Choosing the Right IA Partner for Wealth Management and Fund Operations
Domain Expertise Requirements
Generic automation vendors rarely understand instrument types, fund structures, or investor reporting nuances. Look for partners with:
- Capital markets and fund operations experience — not just generic IT automation
- A track record with wealth managers, asset managers, or fund administrators — verify client references in your sector
- Demonstrated understanding of regulatory frameworks — SEC reporting, AIFMD, and AML/KYC compliance workflows
Security and Compliance Certifications
Financial data handling demands rigorous security standards:
- SOC 2 Type 2 certification — sustained operational discipline validated over 6-12 months
- ISO 27001 — comprehensive information security management controls
- Industry-specific compliance frameworks — GDPR, HIPAA (for health savings accounts), SOX
Integration Capability and Flexibility
Wealth tech stacks vary enormously. A capable partner connects IA solutions to your existing infrastructure — not around it:
- Existing PMS and OMS platforms
- Custodian APIs and SFTP feeds
- Reporting platforms and client portals
- CRM and document management systems — without requiring full-stack replacement
Hexaview's Position
With over 10 years working directly in capital markets and wealth management, Hexaview builds IA solutions that connect to custodian APIs, PMS platforms, and fund admin workflows out of the box — not as afterthoughts. That depth is reflected in how the market recognizes the firm:
- WealthTech 100 (2023) — acknowledging innovation in wealth management technology
- SOC 2 Type 2 certification — demonstrating sustained security and operational discipline
- Deloitte Technology Fast 50 (India) — validating rapid growth and market traction
- Serving clients including LPL Financial and Addepar — with proven delivery in wealth management environments
Hexaview's multi-custodian data integration work demonstrates the ability to consolidate disconnected data sources (LPL, Fidelity, Schwab, ORION, eMoney) into unified, automated pipelines—addressing the exact fragmentation challenges wealth managers and fund admins face daily.

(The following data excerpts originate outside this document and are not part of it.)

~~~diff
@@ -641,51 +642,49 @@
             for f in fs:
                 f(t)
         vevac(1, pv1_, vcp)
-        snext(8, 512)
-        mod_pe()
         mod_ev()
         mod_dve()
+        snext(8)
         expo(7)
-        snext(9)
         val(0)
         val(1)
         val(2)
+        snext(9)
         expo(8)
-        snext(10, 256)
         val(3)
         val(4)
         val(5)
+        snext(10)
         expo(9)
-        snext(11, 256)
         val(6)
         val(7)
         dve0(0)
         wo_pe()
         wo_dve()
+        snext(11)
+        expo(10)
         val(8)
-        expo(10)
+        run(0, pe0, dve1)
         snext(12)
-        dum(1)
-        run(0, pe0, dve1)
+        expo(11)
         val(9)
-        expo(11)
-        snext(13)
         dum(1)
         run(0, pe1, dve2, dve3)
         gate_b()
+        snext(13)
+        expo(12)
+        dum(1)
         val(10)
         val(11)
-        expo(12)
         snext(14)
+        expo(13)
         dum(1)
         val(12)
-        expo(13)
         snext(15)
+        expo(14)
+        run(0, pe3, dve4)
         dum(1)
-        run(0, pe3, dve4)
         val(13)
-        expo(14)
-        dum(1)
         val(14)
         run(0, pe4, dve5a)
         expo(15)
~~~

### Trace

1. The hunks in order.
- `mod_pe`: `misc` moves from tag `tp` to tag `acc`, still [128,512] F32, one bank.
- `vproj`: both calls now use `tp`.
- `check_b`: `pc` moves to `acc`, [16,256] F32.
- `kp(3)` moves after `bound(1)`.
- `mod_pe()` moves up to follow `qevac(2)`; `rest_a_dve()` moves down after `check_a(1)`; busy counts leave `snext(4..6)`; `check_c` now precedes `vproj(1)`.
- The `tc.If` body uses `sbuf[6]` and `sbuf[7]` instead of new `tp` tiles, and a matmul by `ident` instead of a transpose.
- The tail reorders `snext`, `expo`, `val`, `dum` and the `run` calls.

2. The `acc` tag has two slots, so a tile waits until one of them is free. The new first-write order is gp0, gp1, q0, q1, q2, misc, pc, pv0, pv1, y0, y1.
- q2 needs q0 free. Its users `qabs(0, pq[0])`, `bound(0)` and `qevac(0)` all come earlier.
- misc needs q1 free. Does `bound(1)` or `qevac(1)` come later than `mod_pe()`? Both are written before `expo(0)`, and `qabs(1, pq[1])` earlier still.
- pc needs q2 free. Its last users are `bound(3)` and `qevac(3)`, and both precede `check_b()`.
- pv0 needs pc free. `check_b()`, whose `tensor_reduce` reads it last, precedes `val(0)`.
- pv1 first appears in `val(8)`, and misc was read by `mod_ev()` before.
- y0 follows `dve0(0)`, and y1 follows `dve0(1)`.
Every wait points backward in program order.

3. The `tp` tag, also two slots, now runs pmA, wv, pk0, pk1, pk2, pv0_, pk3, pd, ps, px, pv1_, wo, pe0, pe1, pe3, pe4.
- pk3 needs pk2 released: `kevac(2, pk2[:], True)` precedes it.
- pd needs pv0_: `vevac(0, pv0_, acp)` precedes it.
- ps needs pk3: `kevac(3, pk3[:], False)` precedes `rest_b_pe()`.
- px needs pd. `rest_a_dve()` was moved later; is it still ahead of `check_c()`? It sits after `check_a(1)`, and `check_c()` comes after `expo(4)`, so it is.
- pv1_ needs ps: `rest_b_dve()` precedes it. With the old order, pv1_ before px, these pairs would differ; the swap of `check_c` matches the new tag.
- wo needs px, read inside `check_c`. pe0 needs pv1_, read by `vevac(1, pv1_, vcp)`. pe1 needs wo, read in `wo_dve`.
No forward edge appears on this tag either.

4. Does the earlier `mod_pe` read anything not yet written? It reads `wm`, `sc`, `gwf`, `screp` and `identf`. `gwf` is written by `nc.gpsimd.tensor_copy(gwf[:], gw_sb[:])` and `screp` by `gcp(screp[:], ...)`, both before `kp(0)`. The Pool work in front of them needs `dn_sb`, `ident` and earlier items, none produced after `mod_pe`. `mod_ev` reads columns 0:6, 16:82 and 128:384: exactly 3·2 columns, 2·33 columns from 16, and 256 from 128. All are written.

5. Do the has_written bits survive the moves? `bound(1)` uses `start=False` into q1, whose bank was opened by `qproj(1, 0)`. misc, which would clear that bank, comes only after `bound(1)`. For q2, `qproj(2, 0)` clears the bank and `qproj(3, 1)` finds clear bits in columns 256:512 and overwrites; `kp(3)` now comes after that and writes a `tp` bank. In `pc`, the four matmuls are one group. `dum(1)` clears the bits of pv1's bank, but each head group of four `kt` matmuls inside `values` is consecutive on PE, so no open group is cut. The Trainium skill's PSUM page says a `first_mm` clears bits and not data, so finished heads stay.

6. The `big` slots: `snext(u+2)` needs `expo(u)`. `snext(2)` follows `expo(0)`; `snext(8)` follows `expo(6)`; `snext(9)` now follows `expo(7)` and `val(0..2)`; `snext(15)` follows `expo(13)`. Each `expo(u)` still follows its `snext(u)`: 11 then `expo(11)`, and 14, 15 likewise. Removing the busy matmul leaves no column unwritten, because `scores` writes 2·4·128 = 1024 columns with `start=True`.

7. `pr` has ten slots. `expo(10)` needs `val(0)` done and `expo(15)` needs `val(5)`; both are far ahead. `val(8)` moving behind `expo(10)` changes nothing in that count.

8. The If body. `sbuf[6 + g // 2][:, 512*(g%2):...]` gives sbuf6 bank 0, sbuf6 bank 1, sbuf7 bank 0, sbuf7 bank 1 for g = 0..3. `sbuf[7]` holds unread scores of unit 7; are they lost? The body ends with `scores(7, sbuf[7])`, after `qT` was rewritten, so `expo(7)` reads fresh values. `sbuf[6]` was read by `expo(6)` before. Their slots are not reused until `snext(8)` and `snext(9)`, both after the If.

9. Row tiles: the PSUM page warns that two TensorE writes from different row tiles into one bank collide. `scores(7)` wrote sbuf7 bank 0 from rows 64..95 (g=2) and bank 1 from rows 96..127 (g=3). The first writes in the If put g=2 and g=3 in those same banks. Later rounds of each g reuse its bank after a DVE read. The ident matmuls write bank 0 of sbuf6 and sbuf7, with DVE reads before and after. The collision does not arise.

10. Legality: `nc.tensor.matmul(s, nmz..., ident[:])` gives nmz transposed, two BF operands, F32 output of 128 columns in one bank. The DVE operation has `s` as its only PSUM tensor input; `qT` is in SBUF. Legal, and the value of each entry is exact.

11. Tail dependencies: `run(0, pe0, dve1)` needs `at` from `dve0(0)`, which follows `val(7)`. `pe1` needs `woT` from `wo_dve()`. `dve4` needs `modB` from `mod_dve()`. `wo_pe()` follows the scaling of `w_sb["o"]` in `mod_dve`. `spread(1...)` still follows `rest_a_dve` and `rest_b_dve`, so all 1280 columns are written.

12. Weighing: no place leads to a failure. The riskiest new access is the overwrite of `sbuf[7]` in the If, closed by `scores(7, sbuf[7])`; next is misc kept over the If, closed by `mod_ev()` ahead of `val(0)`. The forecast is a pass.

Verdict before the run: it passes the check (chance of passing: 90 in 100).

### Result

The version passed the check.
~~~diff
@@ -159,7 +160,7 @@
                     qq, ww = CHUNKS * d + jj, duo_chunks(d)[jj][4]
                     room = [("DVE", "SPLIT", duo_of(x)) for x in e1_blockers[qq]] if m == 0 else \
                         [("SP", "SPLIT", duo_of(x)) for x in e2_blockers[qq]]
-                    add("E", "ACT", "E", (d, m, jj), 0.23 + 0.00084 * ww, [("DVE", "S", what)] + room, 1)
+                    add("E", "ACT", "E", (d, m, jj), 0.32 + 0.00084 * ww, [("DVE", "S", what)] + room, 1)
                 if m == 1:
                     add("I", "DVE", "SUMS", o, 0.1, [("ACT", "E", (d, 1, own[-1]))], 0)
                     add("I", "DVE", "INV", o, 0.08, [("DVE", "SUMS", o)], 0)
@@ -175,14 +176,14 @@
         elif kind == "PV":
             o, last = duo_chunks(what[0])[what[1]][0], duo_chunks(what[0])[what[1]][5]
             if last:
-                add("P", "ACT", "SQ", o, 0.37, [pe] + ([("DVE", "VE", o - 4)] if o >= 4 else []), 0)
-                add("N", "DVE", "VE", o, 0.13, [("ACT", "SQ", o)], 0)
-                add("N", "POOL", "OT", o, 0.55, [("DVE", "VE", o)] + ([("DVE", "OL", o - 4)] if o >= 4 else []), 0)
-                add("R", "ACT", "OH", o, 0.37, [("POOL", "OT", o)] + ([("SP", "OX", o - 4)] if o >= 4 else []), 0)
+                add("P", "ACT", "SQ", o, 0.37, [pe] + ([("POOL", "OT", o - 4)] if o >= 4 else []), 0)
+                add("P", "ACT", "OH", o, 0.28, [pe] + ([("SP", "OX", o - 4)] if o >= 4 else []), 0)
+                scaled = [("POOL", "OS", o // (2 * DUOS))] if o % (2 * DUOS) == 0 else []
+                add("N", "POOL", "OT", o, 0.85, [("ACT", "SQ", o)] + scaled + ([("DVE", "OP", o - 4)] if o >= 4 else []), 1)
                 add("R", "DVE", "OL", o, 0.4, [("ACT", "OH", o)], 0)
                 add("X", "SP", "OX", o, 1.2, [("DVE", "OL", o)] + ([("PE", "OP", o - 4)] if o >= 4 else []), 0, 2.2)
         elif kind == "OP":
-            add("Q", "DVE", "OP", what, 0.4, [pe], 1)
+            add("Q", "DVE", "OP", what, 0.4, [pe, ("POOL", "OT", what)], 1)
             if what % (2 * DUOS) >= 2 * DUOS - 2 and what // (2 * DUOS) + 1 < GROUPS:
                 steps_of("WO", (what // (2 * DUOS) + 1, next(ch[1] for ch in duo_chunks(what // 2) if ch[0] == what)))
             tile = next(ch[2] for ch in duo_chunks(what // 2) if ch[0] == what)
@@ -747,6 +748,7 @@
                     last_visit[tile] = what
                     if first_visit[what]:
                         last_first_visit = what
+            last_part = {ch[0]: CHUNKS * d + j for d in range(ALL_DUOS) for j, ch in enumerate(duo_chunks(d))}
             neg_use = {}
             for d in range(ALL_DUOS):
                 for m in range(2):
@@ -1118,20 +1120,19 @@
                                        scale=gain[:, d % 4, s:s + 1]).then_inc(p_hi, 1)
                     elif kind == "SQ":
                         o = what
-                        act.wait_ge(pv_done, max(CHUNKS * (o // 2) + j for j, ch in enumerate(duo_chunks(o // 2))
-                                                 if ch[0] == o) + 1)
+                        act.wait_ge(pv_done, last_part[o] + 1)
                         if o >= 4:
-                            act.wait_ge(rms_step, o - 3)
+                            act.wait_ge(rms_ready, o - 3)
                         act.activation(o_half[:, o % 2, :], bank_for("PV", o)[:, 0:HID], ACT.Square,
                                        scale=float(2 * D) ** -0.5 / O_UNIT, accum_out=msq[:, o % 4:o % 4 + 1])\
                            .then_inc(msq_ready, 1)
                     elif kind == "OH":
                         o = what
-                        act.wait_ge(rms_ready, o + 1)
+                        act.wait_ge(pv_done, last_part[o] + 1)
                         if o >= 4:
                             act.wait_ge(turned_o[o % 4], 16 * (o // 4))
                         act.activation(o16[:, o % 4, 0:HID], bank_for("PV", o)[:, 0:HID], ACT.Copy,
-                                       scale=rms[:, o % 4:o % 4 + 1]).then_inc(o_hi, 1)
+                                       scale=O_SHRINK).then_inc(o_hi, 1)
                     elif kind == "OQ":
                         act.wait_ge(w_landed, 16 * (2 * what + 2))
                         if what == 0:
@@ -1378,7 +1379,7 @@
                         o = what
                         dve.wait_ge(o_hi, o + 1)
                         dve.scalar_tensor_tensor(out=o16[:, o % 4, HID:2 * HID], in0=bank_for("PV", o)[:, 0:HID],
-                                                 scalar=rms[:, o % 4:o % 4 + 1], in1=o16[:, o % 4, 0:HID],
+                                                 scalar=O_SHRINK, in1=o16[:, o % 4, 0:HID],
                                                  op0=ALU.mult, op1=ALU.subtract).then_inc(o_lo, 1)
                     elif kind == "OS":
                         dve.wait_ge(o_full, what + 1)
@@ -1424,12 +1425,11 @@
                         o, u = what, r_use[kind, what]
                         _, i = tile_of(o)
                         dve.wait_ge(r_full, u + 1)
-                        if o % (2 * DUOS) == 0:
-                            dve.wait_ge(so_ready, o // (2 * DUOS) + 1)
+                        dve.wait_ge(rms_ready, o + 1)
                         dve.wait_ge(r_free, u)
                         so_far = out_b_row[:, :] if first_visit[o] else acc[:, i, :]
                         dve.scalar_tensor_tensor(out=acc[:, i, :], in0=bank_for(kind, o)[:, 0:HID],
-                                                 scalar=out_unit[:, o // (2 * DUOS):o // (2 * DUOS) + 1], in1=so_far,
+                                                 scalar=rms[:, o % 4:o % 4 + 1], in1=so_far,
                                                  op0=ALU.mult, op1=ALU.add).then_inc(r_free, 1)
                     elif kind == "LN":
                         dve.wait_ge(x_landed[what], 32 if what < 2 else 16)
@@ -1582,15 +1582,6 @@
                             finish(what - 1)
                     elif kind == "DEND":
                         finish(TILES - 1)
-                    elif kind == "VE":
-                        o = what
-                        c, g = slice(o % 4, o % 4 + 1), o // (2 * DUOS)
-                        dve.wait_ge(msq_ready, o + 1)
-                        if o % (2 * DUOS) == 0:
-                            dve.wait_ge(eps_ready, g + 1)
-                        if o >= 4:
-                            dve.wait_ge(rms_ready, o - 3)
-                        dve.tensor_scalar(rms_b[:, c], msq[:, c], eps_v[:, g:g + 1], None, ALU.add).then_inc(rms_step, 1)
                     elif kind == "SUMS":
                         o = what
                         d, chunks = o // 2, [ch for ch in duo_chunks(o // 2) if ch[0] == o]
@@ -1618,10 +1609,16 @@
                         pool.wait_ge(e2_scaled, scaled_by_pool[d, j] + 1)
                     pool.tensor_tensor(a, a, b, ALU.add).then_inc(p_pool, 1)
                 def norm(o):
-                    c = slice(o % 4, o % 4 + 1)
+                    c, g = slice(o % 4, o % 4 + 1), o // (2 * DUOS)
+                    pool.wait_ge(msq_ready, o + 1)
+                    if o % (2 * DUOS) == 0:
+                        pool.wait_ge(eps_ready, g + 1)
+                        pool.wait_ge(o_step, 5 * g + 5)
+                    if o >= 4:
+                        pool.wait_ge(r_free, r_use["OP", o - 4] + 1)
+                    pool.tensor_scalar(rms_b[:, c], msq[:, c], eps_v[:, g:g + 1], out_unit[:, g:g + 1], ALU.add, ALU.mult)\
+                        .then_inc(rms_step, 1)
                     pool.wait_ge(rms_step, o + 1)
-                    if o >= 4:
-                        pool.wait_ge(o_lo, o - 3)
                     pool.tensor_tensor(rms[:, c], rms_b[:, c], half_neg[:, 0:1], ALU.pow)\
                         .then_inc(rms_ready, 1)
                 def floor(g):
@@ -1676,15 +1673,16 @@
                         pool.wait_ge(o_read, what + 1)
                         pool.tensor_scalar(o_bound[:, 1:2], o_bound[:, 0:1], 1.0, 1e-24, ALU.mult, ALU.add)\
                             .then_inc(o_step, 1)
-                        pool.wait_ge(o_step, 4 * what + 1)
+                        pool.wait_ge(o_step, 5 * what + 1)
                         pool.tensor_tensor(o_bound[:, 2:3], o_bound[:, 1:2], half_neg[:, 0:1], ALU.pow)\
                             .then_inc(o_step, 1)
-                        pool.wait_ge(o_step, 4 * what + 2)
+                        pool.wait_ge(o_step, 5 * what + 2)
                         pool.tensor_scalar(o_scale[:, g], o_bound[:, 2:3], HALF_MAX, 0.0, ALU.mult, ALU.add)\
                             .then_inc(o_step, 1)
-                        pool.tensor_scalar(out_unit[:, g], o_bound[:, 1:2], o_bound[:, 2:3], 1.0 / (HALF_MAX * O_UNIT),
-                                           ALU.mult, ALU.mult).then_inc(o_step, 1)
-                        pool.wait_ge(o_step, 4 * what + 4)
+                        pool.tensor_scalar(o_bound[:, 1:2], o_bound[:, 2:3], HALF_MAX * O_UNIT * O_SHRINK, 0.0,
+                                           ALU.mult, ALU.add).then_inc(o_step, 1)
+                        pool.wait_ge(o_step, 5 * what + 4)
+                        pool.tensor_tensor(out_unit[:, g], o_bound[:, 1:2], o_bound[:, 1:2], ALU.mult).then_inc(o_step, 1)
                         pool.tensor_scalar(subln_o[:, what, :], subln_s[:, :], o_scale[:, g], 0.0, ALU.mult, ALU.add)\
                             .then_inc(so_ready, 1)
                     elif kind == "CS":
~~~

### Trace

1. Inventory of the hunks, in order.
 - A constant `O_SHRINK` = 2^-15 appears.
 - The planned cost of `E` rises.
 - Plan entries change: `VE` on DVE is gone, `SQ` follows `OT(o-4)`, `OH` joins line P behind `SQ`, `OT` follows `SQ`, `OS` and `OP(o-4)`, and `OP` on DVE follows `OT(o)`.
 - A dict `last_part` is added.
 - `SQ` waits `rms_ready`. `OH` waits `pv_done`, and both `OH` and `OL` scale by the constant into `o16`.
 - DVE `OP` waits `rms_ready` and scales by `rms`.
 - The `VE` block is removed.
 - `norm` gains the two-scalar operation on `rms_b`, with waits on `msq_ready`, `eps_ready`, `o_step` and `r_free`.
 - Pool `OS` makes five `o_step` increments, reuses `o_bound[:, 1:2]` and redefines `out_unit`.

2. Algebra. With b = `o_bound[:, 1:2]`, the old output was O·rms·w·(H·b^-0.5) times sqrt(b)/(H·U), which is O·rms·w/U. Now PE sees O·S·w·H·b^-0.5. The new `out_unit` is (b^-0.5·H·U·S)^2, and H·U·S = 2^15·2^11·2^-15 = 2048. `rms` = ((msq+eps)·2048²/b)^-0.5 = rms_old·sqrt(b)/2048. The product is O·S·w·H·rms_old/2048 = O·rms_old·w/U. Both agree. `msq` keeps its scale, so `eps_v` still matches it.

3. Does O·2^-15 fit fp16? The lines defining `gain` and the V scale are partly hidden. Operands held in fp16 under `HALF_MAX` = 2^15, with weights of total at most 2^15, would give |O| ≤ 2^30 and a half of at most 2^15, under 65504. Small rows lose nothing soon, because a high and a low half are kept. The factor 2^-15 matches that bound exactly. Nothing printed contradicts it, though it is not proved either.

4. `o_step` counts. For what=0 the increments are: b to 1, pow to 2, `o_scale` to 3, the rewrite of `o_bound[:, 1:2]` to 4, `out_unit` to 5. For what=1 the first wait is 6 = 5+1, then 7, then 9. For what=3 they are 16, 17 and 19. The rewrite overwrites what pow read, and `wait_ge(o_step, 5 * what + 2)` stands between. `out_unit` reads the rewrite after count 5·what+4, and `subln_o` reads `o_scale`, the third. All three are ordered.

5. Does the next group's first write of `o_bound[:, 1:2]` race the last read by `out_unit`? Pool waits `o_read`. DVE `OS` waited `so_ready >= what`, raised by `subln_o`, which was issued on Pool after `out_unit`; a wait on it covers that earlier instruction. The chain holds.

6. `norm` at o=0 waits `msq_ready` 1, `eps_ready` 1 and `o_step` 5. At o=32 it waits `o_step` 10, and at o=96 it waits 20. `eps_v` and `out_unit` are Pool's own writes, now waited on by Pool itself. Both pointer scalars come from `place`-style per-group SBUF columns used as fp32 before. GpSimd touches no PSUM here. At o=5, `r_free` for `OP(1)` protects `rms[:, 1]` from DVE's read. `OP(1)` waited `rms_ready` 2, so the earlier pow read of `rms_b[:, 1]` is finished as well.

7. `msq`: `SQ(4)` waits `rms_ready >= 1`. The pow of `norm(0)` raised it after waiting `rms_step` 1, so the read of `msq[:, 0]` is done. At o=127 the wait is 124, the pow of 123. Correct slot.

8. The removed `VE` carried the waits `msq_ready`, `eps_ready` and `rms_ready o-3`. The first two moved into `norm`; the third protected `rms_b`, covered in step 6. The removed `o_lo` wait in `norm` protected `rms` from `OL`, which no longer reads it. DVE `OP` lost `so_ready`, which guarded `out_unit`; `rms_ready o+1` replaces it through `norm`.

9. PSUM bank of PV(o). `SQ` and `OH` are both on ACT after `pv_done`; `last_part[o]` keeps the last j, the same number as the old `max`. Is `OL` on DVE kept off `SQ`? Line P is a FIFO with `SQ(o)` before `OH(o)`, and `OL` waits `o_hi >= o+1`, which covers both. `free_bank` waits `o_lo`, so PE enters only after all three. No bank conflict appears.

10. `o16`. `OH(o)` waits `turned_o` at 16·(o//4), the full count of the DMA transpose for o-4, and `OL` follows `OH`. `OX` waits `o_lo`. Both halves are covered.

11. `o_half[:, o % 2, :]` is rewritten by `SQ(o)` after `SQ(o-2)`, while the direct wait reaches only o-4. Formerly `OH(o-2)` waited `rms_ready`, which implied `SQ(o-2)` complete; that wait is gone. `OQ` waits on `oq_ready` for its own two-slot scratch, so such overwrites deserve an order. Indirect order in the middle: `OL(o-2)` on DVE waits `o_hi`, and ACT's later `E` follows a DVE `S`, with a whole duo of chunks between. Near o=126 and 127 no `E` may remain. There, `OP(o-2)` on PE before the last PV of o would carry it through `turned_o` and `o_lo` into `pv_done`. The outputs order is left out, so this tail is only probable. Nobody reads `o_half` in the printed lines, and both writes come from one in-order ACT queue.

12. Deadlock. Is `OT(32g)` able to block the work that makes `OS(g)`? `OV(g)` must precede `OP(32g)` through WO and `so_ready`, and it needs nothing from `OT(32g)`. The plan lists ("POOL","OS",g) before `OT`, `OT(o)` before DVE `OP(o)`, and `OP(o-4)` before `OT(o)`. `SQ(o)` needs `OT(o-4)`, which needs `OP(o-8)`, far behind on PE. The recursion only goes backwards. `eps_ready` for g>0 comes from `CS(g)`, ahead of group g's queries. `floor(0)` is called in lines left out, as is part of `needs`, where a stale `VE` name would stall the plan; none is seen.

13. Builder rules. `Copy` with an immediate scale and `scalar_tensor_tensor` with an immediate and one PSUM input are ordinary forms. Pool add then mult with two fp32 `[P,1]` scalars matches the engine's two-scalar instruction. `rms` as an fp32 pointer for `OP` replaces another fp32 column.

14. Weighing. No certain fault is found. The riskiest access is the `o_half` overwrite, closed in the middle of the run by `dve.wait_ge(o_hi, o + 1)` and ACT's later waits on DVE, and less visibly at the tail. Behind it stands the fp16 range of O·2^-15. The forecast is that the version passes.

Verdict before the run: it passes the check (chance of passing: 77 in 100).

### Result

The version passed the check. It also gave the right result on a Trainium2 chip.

Frequently Asked Questions
What is intelligent process automation in financial services?
Intelligent process automation (IPA) combines RPA, AI, and machine learning to automate both rules-based and judgment-intensive financial workflows. Unlike basic automation, IPA handles exceptions, learns from data patterns, and adapts over time, making it suitable for complex tasks like risk scoring, fraud detection, and compliance monitoring.
How is RPA used in financial services?
RPA automates high-volume, repetitive tasks including data entry and reconciliation, transaction processing, report generation, customer onboarding, and compliance document handling. 74% of financial services firms are currently implementing RPA, with organizations expecting an average 31% cost reduction over the next three years.
Is RPA still relevant in financial services?
Yes—RPA remains the foundational layer of automation in financial services. Most firms now layer AI and ML on top of RPA to handle more complex, exception-heavy workflows. This combination — intelligent automation — is the natural evolution, with the market projected to grow from $685.7 million in 2022 to $8.79 billion by 2030.
What is the future of intelligent automation in financial services?
The near-term roadmap includes agentic AI for autonomous portfolio decisions, real-time compliance monitoring, and end-to-end straight-through processing (STP). 92% of implementers are already pursuing or planning full end-to-end automation, with AI Copilots set to reshape how relationship managers work.
What are the top RPA software tools for financial services?
Commonly used platforms include UiPath, Automation Anywhere, Blue Prism, and Microsoft Power Automate — Automation Anywhere earned its seventh consecutive Leader ranking in the 2025 Gartner Magic Quadrant for RPA. The right choice depends on your custodian APIs, PMS/OMS compatibility, and compliance requirements.